Activity -> Scan the records below and report how many lines contain the word "becomes", giving the number by itself.

##### Records supplied #####

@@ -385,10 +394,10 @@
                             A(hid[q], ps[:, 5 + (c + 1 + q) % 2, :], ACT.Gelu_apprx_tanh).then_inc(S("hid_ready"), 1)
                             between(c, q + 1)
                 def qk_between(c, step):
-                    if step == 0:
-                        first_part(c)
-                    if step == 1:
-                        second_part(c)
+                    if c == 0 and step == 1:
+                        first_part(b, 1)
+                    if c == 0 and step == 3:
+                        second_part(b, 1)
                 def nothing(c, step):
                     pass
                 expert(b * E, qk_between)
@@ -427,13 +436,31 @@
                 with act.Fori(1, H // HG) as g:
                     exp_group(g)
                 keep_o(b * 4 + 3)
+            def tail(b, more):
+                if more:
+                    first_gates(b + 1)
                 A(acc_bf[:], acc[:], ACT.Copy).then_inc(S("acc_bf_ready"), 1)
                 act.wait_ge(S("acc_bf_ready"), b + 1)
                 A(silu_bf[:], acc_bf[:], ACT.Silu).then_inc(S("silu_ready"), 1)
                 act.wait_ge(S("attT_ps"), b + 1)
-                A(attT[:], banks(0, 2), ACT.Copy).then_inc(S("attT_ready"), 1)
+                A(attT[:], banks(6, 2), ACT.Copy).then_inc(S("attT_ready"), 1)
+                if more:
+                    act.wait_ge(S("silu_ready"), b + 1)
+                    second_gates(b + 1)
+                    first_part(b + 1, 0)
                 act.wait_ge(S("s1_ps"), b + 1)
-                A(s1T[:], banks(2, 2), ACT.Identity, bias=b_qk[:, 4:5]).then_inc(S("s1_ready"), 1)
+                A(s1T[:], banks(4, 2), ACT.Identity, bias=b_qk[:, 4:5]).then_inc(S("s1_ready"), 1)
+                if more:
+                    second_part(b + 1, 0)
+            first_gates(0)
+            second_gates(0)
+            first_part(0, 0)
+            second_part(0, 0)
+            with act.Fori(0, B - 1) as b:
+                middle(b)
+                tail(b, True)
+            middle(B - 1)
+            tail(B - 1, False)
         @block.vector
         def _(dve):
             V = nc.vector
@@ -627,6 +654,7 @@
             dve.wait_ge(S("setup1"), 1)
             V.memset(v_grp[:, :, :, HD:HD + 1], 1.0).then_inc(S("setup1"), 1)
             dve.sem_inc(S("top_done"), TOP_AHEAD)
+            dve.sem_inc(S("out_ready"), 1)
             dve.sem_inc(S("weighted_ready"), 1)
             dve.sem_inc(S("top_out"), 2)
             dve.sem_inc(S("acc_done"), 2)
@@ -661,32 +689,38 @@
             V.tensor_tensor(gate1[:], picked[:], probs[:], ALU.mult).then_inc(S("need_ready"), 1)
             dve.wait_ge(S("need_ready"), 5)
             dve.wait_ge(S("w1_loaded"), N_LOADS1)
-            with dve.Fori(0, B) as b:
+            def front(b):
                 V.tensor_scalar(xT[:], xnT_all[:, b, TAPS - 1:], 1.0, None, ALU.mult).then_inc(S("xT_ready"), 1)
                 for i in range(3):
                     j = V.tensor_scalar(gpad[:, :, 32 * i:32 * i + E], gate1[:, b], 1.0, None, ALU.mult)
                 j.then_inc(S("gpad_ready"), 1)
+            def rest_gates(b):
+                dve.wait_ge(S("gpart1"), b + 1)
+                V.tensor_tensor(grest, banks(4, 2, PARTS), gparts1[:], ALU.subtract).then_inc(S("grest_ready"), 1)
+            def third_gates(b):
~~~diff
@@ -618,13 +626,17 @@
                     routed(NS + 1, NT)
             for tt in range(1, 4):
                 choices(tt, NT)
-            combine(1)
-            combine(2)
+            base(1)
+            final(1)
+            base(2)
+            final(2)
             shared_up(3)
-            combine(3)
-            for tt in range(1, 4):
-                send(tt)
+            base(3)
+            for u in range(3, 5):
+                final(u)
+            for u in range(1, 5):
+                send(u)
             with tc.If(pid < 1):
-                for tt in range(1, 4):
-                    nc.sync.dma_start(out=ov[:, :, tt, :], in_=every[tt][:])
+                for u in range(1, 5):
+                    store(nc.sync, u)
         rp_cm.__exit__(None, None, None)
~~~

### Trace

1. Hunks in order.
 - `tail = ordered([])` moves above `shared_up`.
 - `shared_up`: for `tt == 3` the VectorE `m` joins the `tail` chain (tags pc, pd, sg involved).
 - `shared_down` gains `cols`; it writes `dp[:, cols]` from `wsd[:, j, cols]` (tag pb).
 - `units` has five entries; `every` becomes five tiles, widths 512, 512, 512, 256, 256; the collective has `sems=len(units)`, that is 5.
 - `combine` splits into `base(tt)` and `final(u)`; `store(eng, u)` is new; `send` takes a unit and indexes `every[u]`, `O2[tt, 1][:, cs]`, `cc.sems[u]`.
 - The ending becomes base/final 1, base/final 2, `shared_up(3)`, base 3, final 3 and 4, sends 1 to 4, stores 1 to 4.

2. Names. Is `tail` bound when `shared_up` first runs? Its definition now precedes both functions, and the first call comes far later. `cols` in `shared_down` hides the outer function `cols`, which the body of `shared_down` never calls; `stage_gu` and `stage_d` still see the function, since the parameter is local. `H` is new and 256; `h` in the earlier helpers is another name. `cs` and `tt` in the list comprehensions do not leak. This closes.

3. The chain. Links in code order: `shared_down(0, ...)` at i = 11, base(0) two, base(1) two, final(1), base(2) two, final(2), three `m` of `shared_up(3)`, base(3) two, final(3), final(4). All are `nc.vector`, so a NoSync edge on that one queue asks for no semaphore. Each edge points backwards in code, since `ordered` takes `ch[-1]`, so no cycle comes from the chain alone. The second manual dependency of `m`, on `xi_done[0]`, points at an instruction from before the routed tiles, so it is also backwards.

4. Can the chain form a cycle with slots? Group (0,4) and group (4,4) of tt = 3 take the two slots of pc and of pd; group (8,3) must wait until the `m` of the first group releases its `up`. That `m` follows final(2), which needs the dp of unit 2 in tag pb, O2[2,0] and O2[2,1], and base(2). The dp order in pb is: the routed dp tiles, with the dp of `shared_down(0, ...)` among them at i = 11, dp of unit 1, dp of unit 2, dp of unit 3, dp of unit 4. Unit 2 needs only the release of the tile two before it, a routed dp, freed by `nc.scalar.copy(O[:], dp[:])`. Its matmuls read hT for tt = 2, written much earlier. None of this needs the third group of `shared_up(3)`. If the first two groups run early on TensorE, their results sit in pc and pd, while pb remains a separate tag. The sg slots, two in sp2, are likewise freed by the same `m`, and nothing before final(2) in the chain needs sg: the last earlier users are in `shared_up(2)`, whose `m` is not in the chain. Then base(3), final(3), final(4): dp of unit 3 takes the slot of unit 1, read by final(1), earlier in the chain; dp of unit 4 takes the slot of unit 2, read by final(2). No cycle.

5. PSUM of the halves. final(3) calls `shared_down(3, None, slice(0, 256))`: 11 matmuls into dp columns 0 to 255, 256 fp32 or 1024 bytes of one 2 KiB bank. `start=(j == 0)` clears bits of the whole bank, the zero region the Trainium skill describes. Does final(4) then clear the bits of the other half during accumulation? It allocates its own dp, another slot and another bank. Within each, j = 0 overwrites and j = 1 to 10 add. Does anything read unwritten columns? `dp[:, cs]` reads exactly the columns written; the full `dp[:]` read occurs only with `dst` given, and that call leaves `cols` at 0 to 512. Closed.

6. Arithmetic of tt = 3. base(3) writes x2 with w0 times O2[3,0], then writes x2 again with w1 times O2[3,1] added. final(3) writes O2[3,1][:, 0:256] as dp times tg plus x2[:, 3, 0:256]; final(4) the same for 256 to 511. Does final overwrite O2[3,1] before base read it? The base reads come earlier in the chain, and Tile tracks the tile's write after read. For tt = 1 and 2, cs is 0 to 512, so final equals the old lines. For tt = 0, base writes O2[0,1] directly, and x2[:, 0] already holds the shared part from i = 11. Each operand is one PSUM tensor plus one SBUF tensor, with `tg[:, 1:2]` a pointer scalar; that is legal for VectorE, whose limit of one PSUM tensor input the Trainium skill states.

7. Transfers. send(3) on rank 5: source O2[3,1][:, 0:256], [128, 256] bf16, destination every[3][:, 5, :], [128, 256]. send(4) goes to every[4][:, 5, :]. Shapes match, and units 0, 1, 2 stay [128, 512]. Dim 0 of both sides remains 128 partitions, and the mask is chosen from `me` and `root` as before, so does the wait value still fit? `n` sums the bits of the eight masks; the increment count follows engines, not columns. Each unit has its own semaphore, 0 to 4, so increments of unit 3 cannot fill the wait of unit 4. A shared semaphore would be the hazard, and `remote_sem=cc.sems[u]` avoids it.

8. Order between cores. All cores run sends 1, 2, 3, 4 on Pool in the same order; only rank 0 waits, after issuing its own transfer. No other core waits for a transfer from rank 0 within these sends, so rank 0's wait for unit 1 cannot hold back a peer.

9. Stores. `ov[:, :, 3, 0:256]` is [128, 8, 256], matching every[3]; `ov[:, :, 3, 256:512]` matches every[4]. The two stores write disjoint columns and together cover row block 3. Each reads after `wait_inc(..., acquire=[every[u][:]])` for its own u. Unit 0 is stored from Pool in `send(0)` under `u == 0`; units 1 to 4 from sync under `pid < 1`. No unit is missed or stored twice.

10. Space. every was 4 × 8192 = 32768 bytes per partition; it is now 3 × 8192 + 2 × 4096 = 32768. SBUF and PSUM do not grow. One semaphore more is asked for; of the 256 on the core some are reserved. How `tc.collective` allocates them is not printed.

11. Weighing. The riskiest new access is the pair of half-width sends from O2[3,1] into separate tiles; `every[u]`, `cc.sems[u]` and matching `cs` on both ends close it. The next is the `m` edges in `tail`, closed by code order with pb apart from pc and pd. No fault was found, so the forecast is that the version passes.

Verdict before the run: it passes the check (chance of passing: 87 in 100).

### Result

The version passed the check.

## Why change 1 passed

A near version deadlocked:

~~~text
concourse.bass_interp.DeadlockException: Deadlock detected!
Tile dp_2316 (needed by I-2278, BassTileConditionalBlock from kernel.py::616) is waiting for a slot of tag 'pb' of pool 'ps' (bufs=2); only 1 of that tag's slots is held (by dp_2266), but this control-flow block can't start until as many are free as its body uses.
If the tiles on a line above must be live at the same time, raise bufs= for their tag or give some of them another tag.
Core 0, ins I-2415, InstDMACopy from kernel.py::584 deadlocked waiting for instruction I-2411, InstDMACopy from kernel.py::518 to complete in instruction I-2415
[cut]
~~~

#####

Result of this task -> 2